Q-Free: Independent statement regarding mandatory offer to acquire all shares in Q-Free ASA

Trondheim, 27 October 2023 – Reference is made to the stock exchange notice made on 26 September 2023 by Q-Free ASA (the “Company” or “Q-Free”, OSE: QFR) where Guardian Smart Infrastructure Management and Rieber & Søn AS announced the acquisition of Q-Free shares by their joint venture Juniper Holdco AS (the “Offeror”), triggering a mandatory offer to acquire all shares in Q-Free at a price per share of NOK 12 (the “Offer”).

Further reference is made to the stock exchange notice made on 26 October 2023 regarding commencement of the offer period for the Offer. The Board of Directors of the Company has unanimously resolved to recommend the shareholders of the Company to accept the Offer. Pursuant to section 6-16 of the Norwegian Securities Trading Act, the Board of Directors of Q-Free shall provide a statement on the Offer. Oslo Børs, in its capacity as take-over supervisory authority, has decided that the statement shall be issued by an independent expert and not by the Board of Directors of the Company, and that such statement can be issued by KWC AS (“KWC”) on behalf of the Company, cf. section 6-16 of the Securities Trading Act.

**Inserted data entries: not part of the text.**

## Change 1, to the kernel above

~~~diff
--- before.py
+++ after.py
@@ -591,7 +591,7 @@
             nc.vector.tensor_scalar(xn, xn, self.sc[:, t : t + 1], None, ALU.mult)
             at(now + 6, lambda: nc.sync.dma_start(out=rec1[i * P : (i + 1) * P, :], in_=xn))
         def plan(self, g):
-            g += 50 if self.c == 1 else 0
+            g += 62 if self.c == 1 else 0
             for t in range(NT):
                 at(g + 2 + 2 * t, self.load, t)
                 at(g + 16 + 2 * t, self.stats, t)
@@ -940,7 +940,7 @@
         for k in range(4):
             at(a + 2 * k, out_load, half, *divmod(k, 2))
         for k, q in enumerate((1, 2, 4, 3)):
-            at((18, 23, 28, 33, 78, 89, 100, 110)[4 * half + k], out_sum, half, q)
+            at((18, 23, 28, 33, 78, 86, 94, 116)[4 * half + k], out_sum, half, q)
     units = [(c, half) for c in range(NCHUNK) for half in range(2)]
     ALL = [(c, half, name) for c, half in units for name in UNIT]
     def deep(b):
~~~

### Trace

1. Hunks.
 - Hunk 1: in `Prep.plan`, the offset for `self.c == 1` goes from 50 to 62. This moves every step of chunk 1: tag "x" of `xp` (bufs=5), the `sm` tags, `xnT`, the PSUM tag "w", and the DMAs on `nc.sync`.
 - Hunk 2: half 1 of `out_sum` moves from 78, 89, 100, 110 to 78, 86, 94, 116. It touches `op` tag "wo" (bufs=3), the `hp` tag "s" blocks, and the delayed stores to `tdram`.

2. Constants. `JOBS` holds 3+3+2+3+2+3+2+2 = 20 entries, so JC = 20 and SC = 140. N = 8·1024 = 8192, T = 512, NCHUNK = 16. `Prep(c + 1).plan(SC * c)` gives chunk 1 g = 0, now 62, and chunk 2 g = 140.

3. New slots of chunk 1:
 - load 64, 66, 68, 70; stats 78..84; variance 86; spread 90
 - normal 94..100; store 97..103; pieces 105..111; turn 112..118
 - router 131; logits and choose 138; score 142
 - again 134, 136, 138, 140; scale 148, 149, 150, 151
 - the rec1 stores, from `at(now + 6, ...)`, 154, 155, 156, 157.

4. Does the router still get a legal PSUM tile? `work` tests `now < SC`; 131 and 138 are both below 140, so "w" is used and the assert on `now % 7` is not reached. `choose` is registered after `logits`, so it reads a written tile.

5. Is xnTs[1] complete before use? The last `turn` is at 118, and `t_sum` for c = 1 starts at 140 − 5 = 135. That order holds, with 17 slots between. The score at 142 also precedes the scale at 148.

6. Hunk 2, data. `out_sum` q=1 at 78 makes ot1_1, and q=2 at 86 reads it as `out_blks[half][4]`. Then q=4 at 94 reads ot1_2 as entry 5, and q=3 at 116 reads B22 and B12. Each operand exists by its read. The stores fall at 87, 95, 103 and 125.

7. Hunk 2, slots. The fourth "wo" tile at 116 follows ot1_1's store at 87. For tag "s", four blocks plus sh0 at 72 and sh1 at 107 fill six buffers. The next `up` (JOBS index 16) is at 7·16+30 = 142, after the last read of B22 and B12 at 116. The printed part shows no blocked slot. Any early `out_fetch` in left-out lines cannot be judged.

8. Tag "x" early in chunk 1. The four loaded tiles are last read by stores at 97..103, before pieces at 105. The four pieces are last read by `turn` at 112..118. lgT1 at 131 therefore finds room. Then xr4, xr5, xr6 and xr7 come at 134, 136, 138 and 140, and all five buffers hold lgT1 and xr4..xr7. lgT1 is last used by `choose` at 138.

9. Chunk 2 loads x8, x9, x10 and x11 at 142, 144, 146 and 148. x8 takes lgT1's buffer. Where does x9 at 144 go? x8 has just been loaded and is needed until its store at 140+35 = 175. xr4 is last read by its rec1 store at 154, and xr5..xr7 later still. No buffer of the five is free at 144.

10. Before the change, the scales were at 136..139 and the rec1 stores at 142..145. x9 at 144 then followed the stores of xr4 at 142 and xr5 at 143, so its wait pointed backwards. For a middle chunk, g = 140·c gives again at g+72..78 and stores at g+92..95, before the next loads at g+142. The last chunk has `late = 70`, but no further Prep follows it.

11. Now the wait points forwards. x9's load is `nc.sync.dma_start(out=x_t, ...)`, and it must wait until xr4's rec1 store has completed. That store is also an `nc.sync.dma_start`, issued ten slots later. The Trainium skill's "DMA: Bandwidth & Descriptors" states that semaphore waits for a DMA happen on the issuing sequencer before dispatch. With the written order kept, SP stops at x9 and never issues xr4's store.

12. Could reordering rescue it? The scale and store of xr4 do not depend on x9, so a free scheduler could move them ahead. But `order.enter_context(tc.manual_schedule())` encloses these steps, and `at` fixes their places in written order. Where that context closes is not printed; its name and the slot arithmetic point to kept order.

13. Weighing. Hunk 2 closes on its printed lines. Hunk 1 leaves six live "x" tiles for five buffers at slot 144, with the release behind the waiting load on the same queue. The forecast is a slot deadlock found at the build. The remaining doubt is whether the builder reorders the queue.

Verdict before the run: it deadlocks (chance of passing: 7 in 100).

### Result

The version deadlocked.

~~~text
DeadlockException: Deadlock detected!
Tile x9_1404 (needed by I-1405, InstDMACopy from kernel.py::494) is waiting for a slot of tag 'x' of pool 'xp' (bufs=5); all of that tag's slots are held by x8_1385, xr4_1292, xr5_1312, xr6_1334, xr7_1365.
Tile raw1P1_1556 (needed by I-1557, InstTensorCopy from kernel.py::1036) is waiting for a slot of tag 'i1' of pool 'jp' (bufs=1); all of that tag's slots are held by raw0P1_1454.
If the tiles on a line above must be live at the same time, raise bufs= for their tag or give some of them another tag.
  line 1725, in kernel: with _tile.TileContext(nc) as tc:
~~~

KWC has issued their statement on the Offer and has in the statement concluded that the “…terms of the Mandatory Offer are fair from a financial point of view, and thus represents a full and fair arm’s length price for all the outstanding shares of Q-Free. The Offer can therefore be recommended to shareholders on this basis.

However, this Statement is not intended to be and shall not constitute or be construed as a recommendation to individual shareholders of Q-Free, as to whether to accept the Offer from the Offeror or not, and each shareholder remains solely responsible for their own decisions based on their own circumstances.

We recommend that shareholders study the Offer Document and draw their own conclusions. Furthermore, we recommend that shareholders seek advice from professional advisers with respect to tax and other consequences of accepting or not accepting the Offer.”

The full statement from KWC is attached to this announcement.


Q-Free: Trond Christensen, CEO / CFO, Q-Free ASA Tel: +47 481 02 754 Email:

This information is subject to the disclosure requirements pursuant to section 5 -12 of the Norwegian Securities Trading Act

Important notice: The Mandatory Offer and the distribution of this announcement and other information in connection with the Mandatory Offer and the Transaction may be restricted by law in certain jurisdictions. When published, the Offer Document and related acceptance forms will not and may not be distributed, forwarded or transmitted into or within any jurisdiction where prohibited by applicable law, including, without limitation, Canada, Australia, New Zealand, South Africa, Hong Kong, United States and Japan. The Offeror does not assume any responsibility in the event there is a violation by any person of such restrictions. Persons into whose possession this announcement or such other information should come are required to inform themselves about and to observe any such restrictions. This announcement is not a tender offer document and, as such, does not constitute an offer or the solicitation of an offer to acquire shares in the Company. Investors may accept the Mandatory Offer only on the basis of the information provided in the Offer Document. Offers will not be made directly or indirectly in any jurisdiction where either an offer or participation therein is prohibited by applicable law or where any tender offer document or registration or other requirements would apply in addition to those undertaken in Norway.